(Data excerpts begins)

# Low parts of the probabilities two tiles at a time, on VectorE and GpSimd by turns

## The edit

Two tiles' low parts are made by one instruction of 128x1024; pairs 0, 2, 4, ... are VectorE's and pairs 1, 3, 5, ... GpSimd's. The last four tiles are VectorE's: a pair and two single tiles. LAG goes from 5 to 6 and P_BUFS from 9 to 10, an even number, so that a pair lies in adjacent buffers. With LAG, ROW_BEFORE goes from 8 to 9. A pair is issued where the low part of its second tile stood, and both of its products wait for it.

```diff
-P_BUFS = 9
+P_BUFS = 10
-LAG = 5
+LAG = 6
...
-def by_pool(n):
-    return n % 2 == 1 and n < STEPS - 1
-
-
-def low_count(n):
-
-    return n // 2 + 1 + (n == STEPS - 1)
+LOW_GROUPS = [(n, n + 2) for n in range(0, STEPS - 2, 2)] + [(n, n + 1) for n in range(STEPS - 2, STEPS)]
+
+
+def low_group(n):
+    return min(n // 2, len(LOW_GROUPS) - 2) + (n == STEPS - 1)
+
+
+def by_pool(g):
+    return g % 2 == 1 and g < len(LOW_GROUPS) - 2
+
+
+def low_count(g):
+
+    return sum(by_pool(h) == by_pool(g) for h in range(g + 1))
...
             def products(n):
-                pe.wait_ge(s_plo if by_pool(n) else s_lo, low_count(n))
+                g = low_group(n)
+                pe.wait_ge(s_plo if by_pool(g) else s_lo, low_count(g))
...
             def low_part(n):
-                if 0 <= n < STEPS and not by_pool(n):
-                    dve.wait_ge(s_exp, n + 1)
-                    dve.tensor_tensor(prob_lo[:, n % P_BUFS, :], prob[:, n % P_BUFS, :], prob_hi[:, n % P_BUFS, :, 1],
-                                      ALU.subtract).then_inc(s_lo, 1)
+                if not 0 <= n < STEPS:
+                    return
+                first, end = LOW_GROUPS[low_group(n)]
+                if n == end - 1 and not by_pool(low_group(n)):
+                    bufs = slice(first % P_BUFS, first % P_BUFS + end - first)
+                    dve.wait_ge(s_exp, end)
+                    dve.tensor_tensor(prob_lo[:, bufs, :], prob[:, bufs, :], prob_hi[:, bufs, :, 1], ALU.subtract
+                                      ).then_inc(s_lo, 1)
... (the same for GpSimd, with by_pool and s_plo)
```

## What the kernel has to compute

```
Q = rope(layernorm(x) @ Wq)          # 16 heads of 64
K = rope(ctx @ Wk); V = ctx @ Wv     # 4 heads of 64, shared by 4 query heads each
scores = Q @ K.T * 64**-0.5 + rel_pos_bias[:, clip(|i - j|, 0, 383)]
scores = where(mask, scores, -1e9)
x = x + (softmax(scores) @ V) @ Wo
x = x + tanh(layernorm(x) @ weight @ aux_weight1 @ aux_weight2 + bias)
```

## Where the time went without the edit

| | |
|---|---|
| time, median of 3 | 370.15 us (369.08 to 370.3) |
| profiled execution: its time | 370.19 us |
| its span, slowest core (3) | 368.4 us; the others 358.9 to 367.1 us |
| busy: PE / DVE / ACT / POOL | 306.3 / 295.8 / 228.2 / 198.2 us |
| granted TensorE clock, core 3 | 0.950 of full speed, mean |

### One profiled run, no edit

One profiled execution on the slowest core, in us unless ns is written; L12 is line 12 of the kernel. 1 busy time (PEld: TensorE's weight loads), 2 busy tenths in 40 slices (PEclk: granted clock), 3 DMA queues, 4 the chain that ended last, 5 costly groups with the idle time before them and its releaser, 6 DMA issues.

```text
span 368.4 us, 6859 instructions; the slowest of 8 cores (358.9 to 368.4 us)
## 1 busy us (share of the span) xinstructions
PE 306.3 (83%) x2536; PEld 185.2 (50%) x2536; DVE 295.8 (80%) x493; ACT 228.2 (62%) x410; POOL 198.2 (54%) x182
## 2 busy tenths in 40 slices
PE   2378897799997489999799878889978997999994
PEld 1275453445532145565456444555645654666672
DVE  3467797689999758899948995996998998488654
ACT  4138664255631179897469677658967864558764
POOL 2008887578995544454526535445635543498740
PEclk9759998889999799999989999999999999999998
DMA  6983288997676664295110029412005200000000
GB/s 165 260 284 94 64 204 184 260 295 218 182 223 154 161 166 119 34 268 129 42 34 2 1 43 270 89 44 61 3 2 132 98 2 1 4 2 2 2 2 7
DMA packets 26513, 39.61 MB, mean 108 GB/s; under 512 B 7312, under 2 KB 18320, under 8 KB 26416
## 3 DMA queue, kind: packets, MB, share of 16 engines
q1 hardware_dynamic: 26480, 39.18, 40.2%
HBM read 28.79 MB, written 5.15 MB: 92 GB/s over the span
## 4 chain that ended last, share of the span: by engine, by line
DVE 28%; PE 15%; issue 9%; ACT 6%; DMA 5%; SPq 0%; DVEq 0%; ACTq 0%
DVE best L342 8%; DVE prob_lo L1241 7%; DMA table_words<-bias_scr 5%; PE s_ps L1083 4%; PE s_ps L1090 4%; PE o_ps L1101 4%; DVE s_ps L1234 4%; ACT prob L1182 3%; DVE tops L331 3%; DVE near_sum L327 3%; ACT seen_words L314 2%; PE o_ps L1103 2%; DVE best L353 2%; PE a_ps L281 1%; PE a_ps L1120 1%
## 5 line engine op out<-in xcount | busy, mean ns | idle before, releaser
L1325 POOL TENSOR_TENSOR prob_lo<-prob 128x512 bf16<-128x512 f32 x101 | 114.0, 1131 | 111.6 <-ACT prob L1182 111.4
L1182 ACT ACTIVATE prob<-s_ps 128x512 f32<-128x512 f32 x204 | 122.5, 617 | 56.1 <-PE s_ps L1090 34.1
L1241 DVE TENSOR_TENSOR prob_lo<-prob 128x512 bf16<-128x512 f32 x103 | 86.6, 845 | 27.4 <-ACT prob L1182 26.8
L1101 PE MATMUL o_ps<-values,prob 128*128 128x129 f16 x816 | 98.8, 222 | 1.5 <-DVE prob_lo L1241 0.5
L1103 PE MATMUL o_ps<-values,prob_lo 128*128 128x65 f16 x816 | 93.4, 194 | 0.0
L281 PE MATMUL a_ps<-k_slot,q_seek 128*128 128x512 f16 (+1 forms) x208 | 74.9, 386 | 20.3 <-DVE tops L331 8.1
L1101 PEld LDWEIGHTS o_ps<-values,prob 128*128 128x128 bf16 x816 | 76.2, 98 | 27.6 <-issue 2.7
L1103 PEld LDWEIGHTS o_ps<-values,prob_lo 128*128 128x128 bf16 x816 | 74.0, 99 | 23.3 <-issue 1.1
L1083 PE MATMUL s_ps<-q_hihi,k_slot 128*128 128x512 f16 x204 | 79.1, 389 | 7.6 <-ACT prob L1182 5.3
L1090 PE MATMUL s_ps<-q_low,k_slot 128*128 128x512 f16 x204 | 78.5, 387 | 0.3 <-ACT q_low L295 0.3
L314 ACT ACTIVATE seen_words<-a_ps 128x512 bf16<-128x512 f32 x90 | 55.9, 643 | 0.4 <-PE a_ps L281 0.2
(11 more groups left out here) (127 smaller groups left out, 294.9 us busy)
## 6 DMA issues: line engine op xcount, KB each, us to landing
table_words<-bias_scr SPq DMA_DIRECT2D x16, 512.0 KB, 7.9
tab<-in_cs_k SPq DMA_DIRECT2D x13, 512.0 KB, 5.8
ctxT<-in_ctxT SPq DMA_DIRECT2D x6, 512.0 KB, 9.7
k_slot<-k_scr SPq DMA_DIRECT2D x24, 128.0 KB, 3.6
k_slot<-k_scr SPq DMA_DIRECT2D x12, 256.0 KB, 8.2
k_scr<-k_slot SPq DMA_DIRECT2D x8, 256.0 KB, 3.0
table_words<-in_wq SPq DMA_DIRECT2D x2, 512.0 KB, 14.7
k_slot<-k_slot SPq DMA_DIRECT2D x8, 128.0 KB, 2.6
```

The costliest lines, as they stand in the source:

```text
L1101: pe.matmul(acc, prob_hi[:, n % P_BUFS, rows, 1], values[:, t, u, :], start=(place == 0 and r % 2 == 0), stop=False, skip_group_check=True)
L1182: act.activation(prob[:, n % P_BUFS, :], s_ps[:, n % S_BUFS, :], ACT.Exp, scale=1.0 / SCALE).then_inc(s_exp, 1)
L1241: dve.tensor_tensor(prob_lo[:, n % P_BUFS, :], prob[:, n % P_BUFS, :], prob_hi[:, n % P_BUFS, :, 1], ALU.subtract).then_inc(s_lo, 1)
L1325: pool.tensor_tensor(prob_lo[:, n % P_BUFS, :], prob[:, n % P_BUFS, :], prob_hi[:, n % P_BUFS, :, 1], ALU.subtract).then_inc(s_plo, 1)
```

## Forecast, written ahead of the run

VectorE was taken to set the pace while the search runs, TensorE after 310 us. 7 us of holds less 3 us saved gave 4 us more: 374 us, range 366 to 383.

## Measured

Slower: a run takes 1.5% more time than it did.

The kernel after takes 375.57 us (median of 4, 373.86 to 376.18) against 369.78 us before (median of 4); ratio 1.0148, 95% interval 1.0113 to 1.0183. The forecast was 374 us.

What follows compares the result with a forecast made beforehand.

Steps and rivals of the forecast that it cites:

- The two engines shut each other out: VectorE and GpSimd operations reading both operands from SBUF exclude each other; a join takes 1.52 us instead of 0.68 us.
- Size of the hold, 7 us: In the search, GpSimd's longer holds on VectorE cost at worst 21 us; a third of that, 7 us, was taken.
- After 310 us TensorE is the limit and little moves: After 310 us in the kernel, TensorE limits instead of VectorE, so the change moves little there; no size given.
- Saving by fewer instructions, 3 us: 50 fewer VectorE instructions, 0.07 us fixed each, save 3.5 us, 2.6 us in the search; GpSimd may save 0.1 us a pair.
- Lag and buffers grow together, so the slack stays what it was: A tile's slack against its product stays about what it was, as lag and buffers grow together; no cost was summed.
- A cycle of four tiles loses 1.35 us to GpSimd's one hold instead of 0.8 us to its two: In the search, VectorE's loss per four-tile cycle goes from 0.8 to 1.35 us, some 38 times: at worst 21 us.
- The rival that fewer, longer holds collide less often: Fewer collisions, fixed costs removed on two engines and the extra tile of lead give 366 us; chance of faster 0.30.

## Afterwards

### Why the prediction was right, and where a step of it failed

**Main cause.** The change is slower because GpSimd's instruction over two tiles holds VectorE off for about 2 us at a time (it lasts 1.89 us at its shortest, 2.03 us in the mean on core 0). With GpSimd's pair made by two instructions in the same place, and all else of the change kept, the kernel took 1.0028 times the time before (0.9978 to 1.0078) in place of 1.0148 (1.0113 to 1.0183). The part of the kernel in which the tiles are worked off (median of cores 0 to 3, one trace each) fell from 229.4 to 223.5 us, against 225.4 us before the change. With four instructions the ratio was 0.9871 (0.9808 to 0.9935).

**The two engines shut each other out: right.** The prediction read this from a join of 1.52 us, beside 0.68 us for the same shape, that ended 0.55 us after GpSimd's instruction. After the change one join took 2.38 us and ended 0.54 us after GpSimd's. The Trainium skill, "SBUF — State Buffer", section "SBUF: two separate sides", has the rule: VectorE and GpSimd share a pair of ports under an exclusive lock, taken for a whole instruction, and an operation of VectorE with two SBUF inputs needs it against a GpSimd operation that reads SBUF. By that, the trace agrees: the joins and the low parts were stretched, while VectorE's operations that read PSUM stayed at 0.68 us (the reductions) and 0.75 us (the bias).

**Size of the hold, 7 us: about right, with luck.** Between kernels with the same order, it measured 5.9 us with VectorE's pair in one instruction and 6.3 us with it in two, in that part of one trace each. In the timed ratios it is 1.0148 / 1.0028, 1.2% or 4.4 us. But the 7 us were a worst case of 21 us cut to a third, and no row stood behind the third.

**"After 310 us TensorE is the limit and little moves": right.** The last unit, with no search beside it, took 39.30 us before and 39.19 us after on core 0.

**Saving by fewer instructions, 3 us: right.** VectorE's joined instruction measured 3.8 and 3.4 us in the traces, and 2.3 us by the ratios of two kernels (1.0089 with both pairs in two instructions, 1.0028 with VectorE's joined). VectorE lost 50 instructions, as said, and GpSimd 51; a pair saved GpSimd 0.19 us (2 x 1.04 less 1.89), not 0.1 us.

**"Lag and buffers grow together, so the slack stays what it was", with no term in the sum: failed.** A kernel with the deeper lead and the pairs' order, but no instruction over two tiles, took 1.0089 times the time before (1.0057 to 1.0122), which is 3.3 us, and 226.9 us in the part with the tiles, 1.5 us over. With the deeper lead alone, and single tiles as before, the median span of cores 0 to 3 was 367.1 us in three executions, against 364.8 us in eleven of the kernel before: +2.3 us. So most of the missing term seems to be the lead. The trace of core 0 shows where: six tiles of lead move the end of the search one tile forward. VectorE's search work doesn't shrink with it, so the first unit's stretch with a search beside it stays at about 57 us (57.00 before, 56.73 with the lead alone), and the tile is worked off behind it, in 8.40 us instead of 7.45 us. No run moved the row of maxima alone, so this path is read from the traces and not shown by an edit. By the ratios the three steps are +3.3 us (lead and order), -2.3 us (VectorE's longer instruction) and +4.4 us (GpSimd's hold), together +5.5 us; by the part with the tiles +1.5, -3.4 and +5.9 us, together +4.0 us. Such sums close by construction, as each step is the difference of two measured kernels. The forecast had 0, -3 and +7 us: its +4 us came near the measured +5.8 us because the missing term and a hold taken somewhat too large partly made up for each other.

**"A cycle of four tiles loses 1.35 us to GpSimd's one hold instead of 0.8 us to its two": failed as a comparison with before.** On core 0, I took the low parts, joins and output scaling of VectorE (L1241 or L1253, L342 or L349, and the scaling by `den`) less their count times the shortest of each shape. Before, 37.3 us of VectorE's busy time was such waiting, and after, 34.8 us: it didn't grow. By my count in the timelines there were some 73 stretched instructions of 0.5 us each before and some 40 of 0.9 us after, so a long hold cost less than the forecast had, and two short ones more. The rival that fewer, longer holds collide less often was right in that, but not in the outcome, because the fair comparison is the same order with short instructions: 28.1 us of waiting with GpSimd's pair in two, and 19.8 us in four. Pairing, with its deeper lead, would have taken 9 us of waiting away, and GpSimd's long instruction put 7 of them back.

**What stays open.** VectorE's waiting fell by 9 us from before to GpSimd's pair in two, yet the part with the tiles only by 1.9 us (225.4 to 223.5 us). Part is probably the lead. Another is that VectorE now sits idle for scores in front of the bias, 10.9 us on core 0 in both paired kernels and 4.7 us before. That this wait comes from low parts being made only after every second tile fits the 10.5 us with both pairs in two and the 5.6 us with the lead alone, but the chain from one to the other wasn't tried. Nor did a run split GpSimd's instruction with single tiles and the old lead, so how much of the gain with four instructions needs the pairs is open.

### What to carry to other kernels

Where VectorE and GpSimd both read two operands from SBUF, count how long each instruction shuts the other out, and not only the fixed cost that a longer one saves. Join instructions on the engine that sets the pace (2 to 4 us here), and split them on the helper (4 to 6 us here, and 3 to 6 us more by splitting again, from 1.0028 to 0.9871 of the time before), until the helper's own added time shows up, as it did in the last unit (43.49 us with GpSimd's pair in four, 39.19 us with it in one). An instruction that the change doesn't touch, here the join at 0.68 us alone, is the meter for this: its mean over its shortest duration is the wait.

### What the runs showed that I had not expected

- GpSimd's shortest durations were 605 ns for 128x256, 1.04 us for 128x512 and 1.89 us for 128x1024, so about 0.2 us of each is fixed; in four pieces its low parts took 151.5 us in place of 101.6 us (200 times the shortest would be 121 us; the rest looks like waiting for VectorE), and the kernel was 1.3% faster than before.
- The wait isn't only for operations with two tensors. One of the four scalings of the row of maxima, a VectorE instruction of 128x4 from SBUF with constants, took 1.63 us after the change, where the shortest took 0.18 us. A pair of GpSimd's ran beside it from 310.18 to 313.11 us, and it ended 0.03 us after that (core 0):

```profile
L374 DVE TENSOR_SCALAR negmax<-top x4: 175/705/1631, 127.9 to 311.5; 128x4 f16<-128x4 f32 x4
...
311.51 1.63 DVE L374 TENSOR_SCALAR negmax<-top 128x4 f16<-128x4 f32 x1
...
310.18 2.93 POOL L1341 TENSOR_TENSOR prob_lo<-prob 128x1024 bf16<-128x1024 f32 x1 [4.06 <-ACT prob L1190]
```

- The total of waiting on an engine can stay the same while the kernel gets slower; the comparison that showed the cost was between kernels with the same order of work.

(Data excerpts ends)

● What you should do: Go line by line through the records above and copy each one containing "releaser".

● Task solution:
One profiled execution on the slowest core, in us unless ns is written; L12 is line 12 of the kernel. 1 busy time (PEld: TensorE's weight loads), 2 busy tenths in 40 slices (PEclk: granted clock), 3 DMA queues, 4 the chain that ended last, 5 costly groups with the idle time before them and its releaser, 6 DMA issues.
## 5 line engine op out<-in xcount | busy, mean ns | idle before, releaser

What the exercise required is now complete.